HIIVE: An energy-efficient geometry
The thermal image shows the temperatures in colours: warm areas usually glow yellow, orange or red, while cold areas appear blue or violet. The brighter the colour, the higher the temperature. This makes it easy to quickly identify heat loss, insulation issues or temperature patterns
The unique cavity of a tree hollow isn’t created by a woodpecker but by a naturally occurring fungus that enters through a broken branch and grows upward with rising moisture. The result is a narrow, cylindrical cavity that allows bees to benefit from natural, dynamic mechanisms to boost their energy efficiency while providing a long-term, stable nesting site.

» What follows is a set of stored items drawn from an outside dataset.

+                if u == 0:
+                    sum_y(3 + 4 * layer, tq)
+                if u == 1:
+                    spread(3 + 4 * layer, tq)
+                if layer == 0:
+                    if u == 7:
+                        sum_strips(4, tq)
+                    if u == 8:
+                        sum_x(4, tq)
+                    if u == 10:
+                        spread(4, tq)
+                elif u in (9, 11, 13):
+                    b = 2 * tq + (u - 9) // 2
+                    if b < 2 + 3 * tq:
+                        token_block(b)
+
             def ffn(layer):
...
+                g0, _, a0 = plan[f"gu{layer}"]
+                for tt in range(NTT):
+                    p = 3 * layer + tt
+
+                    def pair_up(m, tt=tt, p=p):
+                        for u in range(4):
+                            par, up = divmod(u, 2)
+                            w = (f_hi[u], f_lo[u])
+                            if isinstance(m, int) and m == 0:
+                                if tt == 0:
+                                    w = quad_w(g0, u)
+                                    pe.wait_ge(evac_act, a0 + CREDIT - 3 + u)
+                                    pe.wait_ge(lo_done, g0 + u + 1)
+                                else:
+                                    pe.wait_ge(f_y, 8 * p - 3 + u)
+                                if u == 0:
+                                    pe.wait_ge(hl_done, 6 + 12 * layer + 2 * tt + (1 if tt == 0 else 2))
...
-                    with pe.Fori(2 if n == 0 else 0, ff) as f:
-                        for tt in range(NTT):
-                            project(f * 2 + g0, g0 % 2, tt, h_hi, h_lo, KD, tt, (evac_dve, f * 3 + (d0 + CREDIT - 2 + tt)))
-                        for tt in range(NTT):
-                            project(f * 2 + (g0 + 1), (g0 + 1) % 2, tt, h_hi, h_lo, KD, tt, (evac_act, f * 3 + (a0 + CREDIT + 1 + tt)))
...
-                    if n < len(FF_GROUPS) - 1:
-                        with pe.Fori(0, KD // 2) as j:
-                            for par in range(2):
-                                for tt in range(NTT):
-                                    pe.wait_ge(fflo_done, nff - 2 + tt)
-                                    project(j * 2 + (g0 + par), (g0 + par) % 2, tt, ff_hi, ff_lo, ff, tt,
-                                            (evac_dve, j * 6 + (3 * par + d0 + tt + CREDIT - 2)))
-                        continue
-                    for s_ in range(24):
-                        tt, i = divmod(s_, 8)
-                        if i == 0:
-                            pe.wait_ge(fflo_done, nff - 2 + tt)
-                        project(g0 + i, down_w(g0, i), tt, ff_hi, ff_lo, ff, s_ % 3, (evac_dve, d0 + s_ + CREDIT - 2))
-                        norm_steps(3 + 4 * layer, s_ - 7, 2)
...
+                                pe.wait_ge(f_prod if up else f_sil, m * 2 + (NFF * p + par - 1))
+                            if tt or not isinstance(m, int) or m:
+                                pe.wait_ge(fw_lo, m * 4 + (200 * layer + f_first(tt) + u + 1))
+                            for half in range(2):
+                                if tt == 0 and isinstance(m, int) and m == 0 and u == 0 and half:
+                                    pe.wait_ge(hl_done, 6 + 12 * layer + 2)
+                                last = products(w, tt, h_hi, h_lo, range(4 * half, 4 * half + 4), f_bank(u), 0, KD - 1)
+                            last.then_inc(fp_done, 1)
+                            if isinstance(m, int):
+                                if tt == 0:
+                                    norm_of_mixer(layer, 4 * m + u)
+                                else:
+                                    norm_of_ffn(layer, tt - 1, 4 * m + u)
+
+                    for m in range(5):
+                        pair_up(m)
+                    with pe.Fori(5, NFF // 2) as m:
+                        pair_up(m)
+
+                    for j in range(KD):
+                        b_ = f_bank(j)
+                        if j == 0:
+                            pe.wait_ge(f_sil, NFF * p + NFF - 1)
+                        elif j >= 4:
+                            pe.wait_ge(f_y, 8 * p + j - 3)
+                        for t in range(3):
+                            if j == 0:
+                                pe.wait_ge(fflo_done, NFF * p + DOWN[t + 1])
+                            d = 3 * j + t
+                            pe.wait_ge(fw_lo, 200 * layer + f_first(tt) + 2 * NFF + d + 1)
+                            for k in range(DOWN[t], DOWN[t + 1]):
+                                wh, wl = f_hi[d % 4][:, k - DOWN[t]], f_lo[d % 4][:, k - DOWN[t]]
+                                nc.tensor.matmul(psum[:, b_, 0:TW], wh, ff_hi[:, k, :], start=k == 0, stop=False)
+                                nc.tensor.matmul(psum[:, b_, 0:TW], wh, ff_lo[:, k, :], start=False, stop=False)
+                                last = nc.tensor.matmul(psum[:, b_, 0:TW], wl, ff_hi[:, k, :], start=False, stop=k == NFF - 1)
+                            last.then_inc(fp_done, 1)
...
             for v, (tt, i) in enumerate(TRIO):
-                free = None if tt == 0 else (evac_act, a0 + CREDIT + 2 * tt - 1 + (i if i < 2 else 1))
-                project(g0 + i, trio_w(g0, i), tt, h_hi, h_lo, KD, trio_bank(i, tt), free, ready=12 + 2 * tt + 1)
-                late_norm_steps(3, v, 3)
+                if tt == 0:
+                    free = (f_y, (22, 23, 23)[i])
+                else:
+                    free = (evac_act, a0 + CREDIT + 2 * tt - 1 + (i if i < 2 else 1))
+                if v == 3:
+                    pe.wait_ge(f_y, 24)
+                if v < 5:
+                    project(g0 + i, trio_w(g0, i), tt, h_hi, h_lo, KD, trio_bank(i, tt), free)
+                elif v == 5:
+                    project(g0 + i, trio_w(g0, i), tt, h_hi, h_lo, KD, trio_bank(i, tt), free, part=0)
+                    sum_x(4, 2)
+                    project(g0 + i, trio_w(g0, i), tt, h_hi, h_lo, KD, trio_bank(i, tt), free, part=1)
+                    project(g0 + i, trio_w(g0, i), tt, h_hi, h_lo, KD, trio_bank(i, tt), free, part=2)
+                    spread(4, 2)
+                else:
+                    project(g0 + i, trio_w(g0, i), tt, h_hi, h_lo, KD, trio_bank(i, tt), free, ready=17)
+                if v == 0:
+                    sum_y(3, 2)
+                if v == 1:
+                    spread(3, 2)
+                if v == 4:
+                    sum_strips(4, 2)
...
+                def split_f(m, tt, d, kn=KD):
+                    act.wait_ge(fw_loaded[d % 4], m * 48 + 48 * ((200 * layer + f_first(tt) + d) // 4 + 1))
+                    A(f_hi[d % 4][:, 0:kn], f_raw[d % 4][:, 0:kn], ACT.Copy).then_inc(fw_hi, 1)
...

During winter months, bees form a dense heat plug that separates warm air above from cold air below. As HIIVE bee stewards, you can actually witness how precisely the honeybees regulate airflow – opening or closing the air gap depending on outside temperatures to conserve heat.
Dead wood lacks this ability, losing insulation as it accumulates moisture. But in a HIIVE – or a living tree – the narrow cylindrical shape lets the winter cluster sit centred, slowing air exchange and preserving precious energy throughout the cold months.
Honey = Energy
The science and research behind the HIIVE is based on the insulation and geometric properties of a living tree; as such, bees require far less energy to maintain a stable climate. A colony in a natural tree cavity or HIIVE consume just 5–7 kg of honey over winter, compared to 15–25 kg in typical box hives. This efficiency comes from controlled moisture transport: living trees regulate insulation through xylem vessels, and the HIIVE replicates this with a moisture-balancing barrier.